Josef Škoda, médico checo, nació en Pilsen, Bohemia, el 10 de diciembre de 1805. Hijo de un cerrajero, era enfermizo y estudiaba afanosamente a la luz de las velas. Asistió a la Universidad de Viena y egresó, entre los mejores, como doctor en medicina (1831). También estudió matemáticas y física.

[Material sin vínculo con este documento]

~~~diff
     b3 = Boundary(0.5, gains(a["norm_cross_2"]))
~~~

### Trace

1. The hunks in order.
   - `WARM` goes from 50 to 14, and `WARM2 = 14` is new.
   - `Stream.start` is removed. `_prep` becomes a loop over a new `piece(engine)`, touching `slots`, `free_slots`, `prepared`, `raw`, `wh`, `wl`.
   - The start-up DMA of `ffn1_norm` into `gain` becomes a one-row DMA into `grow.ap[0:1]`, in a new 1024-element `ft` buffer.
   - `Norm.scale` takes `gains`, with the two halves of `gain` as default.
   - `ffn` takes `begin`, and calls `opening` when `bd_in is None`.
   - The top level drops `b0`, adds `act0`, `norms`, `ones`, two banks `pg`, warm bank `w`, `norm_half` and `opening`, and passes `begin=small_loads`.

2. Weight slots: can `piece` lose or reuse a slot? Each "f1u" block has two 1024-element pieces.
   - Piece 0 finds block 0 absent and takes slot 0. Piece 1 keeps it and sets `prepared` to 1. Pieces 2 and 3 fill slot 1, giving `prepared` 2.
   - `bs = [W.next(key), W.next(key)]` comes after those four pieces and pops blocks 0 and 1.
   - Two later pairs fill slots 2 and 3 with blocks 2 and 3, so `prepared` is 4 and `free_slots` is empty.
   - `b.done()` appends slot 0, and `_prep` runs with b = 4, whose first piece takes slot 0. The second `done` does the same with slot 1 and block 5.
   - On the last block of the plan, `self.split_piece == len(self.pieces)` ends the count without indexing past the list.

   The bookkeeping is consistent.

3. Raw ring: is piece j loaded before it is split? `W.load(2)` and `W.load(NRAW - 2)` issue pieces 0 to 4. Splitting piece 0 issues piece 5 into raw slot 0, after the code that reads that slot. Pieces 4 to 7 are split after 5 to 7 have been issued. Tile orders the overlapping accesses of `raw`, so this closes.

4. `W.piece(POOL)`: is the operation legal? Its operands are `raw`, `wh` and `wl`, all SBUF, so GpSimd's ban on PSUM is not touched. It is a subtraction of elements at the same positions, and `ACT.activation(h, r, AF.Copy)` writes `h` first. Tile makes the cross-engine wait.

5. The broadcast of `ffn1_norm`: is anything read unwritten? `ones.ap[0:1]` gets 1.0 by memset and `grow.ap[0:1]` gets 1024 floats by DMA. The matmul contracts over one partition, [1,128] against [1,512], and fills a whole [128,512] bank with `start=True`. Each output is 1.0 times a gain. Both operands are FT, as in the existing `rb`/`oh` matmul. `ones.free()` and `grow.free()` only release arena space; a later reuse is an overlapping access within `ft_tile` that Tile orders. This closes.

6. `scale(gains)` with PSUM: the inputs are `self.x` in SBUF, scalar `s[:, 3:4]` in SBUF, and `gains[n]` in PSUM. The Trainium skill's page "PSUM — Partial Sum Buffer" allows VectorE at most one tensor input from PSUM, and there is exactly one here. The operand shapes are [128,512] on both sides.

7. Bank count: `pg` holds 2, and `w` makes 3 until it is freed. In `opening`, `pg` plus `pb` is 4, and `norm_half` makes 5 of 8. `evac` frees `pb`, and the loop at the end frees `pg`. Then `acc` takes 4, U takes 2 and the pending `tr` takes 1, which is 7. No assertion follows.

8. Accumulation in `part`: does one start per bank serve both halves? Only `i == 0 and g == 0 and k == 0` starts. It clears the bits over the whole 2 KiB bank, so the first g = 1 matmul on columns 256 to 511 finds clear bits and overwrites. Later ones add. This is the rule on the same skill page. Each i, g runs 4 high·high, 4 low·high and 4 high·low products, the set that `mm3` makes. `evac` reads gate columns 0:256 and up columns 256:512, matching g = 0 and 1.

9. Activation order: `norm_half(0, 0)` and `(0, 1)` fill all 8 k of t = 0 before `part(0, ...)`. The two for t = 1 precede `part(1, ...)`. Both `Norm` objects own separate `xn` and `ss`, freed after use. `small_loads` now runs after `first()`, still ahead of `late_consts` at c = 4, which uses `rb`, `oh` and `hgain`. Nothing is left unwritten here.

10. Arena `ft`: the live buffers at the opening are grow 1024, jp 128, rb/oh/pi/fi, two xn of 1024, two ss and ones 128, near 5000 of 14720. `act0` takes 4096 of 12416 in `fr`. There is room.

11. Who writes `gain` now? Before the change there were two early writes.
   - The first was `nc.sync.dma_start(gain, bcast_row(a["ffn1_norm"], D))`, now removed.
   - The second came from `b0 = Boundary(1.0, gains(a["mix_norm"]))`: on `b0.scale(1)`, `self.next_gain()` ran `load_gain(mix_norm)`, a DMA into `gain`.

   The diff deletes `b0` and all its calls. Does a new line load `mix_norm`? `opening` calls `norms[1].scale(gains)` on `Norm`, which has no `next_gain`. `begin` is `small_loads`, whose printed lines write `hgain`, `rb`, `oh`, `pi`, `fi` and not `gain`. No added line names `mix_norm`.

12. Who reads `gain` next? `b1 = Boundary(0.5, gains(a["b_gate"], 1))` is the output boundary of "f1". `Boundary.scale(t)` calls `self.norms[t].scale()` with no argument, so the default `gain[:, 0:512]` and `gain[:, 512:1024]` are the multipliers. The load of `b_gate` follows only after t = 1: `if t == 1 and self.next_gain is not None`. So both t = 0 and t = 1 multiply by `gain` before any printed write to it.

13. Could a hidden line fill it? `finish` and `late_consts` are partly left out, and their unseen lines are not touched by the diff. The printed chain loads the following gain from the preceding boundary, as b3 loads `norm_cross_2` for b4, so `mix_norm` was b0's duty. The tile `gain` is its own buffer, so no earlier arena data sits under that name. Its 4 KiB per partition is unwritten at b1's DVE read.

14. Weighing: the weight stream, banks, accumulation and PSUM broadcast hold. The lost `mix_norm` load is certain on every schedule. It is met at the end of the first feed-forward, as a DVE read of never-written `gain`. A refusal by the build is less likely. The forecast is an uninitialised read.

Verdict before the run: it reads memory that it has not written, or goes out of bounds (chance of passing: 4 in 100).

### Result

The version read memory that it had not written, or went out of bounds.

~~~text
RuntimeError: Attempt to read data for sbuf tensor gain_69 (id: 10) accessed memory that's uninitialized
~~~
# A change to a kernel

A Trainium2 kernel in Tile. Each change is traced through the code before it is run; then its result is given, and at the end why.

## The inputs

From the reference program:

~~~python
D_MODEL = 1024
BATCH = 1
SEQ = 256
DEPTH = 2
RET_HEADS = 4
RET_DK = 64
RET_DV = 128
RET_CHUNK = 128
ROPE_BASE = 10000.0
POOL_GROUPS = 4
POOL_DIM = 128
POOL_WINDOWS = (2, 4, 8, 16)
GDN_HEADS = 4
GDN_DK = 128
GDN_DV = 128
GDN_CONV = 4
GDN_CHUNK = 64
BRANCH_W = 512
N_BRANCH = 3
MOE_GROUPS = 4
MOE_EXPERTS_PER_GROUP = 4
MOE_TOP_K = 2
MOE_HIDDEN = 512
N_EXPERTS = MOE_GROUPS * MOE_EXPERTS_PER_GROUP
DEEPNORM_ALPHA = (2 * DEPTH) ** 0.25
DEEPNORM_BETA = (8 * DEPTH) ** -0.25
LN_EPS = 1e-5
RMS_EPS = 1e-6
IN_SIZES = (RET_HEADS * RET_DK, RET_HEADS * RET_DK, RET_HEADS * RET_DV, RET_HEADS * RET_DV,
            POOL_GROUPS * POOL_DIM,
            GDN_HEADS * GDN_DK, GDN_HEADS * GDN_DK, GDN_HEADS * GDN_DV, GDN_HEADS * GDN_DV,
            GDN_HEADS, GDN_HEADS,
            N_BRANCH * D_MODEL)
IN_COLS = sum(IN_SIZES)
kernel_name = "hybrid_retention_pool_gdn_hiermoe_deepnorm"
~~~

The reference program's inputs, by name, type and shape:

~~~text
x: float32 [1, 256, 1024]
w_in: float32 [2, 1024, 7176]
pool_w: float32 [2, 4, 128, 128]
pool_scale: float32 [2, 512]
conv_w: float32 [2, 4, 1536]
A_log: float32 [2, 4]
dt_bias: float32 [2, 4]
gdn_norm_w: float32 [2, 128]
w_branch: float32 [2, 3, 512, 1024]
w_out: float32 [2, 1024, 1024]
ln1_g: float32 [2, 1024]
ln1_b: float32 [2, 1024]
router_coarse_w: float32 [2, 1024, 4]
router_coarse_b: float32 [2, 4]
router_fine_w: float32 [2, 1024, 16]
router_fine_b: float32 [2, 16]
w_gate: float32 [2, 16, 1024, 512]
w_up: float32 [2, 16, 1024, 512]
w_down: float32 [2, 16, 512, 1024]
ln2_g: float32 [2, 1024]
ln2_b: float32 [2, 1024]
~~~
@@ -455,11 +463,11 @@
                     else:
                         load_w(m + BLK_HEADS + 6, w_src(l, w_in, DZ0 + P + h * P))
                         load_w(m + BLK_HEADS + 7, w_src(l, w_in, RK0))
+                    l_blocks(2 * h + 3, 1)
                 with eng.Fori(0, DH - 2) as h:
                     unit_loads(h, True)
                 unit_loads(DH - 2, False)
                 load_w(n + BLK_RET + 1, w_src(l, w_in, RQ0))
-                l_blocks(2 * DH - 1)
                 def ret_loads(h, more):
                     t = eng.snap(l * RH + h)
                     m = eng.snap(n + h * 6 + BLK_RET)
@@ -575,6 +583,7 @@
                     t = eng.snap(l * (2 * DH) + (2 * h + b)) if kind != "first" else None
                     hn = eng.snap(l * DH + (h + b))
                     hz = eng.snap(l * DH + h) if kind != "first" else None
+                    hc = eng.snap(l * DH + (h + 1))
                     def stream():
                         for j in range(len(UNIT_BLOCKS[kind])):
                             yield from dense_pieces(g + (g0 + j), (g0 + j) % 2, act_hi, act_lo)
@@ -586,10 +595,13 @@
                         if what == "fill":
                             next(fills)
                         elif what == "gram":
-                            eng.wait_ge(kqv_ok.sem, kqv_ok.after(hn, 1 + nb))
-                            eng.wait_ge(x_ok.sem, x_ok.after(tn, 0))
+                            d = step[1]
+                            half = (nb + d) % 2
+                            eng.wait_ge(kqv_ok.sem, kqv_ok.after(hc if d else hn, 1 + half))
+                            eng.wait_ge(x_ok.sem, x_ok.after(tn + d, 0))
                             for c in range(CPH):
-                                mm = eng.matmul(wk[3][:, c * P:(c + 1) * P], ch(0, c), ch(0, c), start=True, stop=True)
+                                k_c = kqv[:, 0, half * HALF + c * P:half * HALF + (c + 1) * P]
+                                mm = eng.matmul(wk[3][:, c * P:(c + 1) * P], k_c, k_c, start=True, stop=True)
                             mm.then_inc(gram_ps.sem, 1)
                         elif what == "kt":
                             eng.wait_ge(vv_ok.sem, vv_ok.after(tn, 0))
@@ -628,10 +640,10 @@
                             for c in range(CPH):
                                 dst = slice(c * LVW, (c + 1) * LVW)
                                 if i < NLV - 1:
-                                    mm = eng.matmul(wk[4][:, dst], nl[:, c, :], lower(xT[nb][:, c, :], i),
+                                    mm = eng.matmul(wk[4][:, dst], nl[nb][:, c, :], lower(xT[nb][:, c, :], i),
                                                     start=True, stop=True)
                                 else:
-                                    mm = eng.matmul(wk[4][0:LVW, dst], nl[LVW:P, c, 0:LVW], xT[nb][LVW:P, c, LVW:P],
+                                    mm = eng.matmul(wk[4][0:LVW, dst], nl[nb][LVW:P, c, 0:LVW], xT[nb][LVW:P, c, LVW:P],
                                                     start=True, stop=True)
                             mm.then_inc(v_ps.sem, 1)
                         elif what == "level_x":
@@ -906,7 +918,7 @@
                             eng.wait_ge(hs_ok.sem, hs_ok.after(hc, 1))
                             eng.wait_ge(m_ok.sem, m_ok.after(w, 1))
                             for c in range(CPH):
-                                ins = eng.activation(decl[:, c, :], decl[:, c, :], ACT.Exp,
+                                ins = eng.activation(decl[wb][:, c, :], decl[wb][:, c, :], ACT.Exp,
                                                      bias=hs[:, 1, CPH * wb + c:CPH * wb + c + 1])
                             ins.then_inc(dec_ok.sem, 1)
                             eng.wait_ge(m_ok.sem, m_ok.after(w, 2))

Comenzó su práctica en Pilsen; con la epidemia de cólera asiático se convirtió en médico del distrito bohemio, promoviendo medidas higiénicas preventivas, más que prescribiendo medicamentos. Ingresó al Hospital General de Viena y trabajó con Karl Rokitansky en el Instituto de Anatomía Patológica. Investigando sobre auscultación, descubre el trabajo de Josef Leopold Auenbrugger (1761) sobre diagnóstico por percusión; también estudia la clasificación francesa de sonidos de percusión sobre los órganos y la sustituye por cuatro categorías basadas en sonidos según contenido de aire y fluidos. Explicó los cambios físicos de un órgano a partir de posibilidades anatómicas y patológicas para llegar a un diagnóstico clínico, incluyendo diagnósticos cardíacos.
Realizó cursos sobre auscultación percutiva, recibiendo, inclusive, médicos de otros países europeos. Utilizó su método en el Hospital General sin la aprobación exigida, lo que casi le cuesta la licencia, pero su fama había alcanzado al consejero de la corte, Von Türkheim, quien intercedió por él. Gracias al diagnóstico acertado de Škoda sobre el caso de un ministro, Von Türkheim creó para él el departamento para enfermedades del tórax, al que se adjuntaron luego dermatología y medicina interna.
A pesar de la oposición, Rokitansky logró (1846) que Škoda obtuviera la cátedra de Patología y Terapia Especial en la Universidad de Viena. Publicó al menos siete investigaciones y promovió el “nihilismo terapéutico”: minimizar la intervención terapéutica, sugerir dietas adecuadas y permitir la recuperación natural del organismo.
Miembro de la Real Academia de Ciencias, falleció en Viena el 13 de junio de 1881.